Originally posted on blog.ruanbekker.com
In this post we will use the libvirt provisioner with Terraform to deploy a KVM Virtual Machine on a Remote KVM Host using SSH and use Ansible to deploy Nginx on our VM.
In my previous post I demonstrated how I provisioned my KVM Host and created a dedicated user for Terraform to authenticate to our KVM host to provision VMs.

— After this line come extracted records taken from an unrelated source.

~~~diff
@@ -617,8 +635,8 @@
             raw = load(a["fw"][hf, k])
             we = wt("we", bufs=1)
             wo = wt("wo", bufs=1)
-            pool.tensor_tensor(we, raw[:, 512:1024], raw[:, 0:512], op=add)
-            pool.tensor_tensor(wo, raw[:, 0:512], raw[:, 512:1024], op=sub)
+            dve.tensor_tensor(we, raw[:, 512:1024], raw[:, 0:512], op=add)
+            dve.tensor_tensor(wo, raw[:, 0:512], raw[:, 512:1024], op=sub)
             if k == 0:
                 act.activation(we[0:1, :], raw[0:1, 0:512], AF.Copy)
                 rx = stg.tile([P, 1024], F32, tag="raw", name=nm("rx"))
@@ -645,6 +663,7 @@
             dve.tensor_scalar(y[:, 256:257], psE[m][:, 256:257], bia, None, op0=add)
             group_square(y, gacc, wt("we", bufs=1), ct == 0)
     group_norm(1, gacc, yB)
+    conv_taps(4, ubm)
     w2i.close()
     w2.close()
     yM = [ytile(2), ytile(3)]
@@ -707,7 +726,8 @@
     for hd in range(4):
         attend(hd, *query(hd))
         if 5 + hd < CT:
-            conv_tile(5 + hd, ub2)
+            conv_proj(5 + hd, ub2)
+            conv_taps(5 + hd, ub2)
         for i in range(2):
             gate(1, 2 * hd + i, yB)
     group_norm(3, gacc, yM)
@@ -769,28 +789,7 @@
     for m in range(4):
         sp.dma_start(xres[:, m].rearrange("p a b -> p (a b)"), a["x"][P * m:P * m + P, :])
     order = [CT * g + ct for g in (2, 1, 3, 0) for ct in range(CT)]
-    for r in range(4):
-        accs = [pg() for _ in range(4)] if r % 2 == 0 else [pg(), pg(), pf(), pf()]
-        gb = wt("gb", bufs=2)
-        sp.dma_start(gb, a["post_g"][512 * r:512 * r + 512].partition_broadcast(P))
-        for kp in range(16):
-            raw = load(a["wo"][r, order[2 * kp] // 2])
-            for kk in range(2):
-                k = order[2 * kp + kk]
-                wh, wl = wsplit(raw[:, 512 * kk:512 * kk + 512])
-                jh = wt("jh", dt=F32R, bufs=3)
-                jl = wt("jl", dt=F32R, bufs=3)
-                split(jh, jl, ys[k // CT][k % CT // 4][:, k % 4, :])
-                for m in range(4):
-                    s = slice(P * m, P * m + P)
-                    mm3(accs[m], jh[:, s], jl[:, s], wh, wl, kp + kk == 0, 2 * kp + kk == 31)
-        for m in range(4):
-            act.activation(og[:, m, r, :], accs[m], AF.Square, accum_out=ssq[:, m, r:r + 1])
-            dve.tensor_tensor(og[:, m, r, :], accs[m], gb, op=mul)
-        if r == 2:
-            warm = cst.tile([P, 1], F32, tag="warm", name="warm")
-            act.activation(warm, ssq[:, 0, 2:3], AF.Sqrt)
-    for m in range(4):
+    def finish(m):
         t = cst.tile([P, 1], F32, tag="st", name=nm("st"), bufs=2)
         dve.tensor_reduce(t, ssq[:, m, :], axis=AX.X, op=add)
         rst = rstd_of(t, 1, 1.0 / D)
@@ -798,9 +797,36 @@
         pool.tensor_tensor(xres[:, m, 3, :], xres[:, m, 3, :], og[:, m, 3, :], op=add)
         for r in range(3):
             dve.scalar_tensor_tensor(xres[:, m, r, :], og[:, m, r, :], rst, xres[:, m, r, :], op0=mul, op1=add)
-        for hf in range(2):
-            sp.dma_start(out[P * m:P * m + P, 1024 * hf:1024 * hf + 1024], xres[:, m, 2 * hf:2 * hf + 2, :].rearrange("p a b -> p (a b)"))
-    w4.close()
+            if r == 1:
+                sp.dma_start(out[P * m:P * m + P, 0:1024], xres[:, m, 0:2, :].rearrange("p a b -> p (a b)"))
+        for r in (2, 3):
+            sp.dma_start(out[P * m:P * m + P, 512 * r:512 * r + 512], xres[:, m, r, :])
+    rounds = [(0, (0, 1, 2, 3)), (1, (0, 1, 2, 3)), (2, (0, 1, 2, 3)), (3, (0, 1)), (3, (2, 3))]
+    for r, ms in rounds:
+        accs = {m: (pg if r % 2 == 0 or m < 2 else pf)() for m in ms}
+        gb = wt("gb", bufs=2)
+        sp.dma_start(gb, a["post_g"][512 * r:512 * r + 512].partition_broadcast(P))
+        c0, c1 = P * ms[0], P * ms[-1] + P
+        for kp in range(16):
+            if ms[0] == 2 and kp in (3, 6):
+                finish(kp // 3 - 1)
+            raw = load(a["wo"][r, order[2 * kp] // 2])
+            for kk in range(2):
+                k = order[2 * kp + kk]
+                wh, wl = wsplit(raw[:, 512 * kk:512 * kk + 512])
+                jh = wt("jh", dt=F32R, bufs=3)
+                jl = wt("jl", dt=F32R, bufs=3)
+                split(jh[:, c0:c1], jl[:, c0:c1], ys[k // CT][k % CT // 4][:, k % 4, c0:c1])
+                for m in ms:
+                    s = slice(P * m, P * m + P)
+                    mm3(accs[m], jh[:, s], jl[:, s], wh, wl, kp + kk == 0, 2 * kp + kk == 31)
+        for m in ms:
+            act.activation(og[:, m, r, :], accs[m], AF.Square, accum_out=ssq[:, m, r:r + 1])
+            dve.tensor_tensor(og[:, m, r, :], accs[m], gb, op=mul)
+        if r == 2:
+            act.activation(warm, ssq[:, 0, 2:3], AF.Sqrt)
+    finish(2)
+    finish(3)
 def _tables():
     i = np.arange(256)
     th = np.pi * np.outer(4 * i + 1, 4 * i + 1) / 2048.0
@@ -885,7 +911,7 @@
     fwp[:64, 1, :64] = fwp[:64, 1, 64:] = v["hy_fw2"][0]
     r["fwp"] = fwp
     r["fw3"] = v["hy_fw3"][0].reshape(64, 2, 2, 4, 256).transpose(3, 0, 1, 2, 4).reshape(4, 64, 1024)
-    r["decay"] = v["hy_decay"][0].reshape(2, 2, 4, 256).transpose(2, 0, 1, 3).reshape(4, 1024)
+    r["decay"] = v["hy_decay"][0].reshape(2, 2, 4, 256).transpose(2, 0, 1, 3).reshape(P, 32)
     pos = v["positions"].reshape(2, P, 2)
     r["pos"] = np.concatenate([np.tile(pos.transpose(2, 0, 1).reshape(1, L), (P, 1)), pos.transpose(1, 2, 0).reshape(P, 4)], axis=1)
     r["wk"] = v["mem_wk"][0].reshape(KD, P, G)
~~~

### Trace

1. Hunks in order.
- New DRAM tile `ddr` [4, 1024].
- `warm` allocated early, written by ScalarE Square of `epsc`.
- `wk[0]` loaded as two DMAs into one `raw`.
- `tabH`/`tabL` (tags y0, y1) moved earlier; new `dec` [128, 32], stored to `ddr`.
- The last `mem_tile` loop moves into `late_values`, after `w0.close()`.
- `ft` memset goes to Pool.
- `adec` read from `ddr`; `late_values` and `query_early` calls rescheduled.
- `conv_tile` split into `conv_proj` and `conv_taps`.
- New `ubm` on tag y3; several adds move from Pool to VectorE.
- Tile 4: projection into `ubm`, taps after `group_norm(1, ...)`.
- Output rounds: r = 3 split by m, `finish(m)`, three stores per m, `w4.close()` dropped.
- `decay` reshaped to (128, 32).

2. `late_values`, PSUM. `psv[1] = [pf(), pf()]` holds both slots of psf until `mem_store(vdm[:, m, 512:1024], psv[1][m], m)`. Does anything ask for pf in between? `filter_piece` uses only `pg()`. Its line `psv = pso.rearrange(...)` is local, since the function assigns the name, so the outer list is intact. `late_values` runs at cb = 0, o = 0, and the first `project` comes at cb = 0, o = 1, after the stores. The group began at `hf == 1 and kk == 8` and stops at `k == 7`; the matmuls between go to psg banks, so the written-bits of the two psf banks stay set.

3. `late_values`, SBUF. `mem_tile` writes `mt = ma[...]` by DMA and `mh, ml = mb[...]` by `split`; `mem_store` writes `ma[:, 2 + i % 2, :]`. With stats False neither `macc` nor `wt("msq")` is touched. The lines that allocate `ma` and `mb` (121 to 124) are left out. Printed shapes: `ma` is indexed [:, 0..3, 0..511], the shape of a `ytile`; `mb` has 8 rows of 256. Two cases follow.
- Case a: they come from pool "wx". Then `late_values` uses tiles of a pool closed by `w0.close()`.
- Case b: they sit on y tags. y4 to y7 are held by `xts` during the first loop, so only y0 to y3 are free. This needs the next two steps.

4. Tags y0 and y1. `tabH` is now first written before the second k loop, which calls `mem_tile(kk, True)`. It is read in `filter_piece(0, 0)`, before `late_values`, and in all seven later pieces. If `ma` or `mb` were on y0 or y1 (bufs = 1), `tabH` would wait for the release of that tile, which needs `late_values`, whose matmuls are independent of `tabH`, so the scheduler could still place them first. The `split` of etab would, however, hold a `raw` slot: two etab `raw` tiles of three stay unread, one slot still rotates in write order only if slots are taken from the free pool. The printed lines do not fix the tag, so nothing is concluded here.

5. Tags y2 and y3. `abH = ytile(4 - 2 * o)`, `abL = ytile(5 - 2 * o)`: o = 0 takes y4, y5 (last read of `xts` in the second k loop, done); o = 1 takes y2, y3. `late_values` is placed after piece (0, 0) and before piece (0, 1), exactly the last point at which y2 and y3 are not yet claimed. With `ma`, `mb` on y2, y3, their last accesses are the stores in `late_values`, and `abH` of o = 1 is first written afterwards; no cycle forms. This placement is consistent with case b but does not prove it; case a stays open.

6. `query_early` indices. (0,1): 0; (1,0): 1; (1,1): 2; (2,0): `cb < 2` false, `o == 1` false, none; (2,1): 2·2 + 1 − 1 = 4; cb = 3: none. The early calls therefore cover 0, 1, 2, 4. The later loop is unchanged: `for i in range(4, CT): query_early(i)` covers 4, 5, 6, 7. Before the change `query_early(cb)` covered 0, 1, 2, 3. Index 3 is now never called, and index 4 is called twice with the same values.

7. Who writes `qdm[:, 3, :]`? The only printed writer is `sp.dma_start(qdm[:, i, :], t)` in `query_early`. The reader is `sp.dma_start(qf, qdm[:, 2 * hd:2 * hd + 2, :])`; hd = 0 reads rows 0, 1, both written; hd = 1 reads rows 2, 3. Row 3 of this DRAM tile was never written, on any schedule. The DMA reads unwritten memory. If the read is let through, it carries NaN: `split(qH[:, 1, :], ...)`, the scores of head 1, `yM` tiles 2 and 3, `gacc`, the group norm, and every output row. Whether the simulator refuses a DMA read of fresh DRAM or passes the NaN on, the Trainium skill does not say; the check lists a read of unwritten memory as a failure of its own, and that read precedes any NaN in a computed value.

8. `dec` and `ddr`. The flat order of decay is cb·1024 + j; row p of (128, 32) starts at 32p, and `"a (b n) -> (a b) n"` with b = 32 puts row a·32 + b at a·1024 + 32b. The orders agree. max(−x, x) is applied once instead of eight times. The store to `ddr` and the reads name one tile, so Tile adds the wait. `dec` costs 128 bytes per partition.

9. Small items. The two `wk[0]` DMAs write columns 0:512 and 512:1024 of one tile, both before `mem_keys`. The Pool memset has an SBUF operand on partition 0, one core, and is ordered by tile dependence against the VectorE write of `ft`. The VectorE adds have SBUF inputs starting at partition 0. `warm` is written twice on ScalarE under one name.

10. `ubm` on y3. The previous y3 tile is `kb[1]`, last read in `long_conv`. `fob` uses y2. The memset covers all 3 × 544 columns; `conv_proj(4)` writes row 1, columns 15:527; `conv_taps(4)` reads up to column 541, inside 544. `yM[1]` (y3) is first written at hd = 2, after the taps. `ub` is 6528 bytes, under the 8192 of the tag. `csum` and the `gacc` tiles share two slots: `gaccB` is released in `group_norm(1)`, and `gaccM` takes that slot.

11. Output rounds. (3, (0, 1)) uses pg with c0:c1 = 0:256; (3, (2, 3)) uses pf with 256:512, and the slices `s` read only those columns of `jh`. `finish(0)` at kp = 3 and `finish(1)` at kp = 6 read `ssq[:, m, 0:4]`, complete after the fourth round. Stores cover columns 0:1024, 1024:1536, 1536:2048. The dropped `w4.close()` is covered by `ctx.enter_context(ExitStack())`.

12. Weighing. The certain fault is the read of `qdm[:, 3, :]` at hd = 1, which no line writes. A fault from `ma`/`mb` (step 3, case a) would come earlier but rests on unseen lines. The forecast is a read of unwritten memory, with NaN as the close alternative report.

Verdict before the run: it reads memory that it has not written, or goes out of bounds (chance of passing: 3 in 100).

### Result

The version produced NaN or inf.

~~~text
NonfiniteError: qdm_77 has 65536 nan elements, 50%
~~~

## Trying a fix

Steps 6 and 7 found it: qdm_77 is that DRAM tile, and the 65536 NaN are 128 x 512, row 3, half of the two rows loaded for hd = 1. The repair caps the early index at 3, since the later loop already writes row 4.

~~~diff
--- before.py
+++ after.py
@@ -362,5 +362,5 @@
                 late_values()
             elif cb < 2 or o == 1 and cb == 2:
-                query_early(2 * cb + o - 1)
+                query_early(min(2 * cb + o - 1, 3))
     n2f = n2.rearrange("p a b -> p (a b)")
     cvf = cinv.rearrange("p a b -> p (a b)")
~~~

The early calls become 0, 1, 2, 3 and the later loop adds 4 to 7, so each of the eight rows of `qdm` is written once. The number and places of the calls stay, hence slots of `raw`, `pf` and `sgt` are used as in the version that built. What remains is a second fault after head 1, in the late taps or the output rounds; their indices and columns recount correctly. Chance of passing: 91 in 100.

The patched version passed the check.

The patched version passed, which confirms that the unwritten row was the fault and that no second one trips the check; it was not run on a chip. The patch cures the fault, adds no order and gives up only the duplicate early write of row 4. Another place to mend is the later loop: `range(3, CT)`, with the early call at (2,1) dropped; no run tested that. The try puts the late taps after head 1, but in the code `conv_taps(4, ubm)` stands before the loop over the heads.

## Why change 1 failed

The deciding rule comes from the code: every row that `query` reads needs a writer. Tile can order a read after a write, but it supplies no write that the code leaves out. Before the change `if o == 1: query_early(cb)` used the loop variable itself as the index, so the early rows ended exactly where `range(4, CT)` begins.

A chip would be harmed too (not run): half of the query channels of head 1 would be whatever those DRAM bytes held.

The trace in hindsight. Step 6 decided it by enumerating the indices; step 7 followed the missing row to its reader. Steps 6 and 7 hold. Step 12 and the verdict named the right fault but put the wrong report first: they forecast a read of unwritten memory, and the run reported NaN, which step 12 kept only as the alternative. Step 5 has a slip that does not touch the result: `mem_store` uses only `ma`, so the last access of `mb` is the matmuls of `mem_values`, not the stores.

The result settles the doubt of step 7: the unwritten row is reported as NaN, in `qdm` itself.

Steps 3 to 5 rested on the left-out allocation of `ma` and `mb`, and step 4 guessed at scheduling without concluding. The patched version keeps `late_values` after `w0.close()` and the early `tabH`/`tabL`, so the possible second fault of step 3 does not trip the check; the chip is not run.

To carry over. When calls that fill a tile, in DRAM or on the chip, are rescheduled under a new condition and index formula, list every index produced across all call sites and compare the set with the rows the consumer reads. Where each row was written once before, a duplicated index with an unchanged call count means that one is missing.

Once you have KVM installed and your SSH access is sorted, we can start by installing our dependencies.
Install our Dependencies
First we will install Terraform:
$ wget https://releases.hashicorp.com/terraform/0.13.3/terraform_0.13.3_linux_amd64.zip
$ unzip terraform_0.13.3_linux_amd64.zip
$ sudo mv terraform /usr/local/bin/terraform
Then we will install Ansible:
$ virtualenv -p python3 .venv
$ source .venv/bin/activate
$ pip install ansible
Now in order to use the libvirt provisioner, we need to install it where we will run our Terraform deployment:
$ cd /tmp/
$ mkdir -p ~/.local/share/terraform/plugins/registry.terraform.io/dmacvicar/libvirt/0.6.2/linux_amd64
$ wget https://github.com/dmacvicar/terraform-provider-libvirt/releases/download/v0.6.2/terraform-provider-libvirt-0.6.2+git.1585292411.8cbe9ad0.Ubuntu_18.04.amd64.tar.gz
$ tar -xvf terraform-provider-libvirt-0.6.2+git.1585292411.8cbe9ad0.Ubuntu_18.04.amd64.tar.gz
$ mv ./terraform-provider-libvirt ~/.local/share/terraform/plugins/registry.terraform.io/dmacvicar/libvirt/0.6.2/linux_amd64/
Our ssh config for our KVM host in ~/.ssh/config
:
Host *
Port 22
StrictHostKeyChecking no
UserKnownHostsFile /dev/null
Host ams-kvm-remote-host
HostName ams-kvm.mydomain.com
User deploys
IdentityFile ~/.ssh/deploys.pem
Terraform all the things
Create a workspace directory for our demonstration:
$ mkdir -p ~/workspace/terraform-kvm-example/
$ cd ~/workspace/terraform-kvm-example/
First let's create our providers.tf
:
terraform {
required_providers {
libvirt = {
source = "dmacvicar/libvirt"
version = "0.6.2"
}
}
}
Then our variables.tf
, just double check where you need to change values to suite your environment:
variable "libvirt_disk_path" {
description = "path for libvirt pool"
default = "/opt/kvm/pool1"
}
variable "ubuntu_18_img_url" {
description = "ubuntu 18.04 image"
default = "http://cloud-images.ubuntu.com/releases/bionic/release-20191008/ubuntu-18.04-server-cloudimg-amd64.img"
}
variable "vm_hostname" {
description = "vm hostname"
default = "terraform-kvm-ansible"
}
variable "ssh_username" {
description = "the ssh user to use"
default = "ubuntu"
}
variable "ssh_private_key" {
description = "the private key to use"
default = "~/.ssh/id_rsa"
}
Create the main.tf
, you will notice that we are using ssh to connect to KVM, and because the private range of our VM's are not routable via the internet, I'm using a bastion host to reach them.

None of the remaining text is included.